Radiation & Light Sensors
UV index, solar irradiance, and lux measurement. Photodiode and spectroradiometer principles. Understanding of spectral response curves, cosine correction, and radiometric vs. photometric quantities.
Measurement Epistemology & Circuit Translation
Beyond building circuits, I study how sensors generate knowledge—the relationship between physical phenomena, transduction, signal conditioning, and the interpretive frameworks that give measurement data its meaning.
Transduction Principles
How physical quantities (temperature, pressure, light intensity) are converted into electrical signals through resistive, capacitive, inductive, and piezoelectric mechanisms. Understanding what is directly measured versus what is inferred.
Signal Conditioning Circuits
Amplification, filtering, and analog-to-digital conversion paths. Wheatstone bridge configurations, instrumentation amplifiers, anti-aliasing filters, and the impact of ADC resolution on measurement fidelity.
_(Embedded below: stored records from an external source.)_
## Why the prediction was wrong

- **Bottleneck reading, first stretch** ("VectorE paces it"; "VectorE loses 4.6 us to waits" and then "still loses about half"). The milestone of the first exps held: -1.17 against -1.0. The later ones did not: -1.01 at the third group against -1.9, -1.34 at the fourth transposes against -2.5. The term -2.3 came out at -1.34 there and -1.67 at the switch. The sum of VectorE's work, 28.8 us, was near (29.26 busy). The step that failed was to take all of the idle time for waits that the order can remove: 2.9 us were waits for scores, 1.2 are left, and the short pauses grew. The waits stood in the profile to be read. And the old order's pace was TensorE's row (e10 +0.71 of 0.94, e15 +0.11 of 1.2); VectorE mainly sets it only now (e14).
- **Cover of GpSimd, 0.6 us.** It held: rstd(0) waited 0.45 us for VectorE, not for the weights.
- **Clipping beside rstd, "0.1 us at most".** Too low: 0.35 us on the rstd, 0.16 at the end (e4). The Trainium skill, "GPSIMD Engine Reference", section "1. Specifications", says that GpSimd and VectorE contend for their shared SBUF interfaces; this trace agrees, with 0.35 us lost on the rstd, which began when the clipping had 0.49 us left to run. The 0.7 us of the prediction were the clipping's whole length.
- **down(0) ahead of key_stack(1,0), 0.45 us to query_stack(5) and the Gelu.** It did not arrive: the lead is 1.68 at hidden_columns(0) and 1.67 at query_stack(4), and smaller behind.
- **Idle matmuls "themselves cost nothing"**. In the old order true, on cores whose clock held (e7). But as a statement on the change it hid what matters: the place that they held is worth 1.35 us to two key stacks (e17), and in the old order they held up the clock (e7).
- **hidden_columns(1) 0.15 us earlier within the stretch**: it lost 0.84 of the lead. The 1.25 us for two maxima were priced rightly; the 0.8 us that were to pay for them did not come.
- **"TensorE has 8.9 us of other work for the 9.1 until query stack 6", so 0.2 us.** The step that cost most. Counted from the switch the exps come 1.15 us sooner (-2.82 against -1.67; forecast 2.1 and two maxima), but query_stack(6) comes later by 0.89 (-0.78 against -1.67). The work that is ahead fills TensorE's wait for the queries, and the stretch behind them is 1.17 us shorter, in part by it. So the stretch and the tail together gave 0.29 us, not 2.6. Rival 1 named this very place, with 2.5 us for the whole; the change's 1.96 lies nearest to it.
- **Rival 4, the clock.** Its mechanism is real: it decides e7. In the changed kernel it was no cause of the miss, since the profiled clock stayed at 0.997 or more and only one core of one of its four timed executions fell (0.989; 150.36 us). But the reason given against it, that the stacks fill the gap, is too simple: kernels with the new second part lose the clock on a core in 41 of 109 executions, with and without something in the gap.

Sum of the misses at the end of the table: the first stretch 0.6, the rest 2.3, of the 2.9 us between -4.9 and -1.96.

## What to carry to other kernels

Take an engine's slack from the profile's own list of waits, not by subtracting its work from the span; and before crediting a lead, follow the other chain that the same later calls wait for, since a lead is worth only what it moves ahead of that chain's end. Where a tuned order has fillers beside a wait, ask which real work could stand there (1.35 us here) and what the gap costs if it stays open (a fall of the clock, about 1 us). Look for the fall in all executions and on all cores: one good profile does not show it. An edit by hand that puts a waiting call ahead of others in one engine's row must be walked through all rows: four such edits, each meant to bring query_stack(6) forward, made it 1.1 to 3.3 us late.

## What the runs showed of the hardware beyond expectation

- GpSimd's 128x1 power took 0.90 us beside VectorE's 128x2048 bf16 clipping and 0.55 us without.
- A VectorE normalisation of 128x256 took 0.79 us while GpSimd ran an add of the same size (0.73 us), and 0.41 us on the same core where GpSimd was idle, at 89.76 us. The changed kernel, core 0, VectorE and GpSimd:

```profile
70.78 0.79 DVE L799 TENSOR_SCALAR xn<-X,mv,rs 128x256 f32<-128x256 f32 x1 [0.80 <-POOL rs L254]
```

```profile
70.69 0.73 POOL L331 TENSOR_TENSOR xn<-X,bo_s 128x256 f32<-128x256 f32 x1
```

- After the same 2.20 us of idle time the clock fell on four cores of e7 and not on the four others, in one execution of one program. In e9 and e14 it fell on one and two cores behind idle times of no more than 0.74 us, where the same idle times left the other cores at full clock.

Electronic Circuit Translation
Translating between schematic representations, breadboard layouts, and PCB designs. Reading datasheets to extract operating parameters, connecting sensor outputs to microcontroller inputs, and designing appropriate power regulation and protection circuits.
Uncertainty & Calibration
Quantifying measurement uncertainty through calibration against reference standards. Understanding systematic and random error sources, drift compensation strategies, and the epistemological limits of indirect measurement.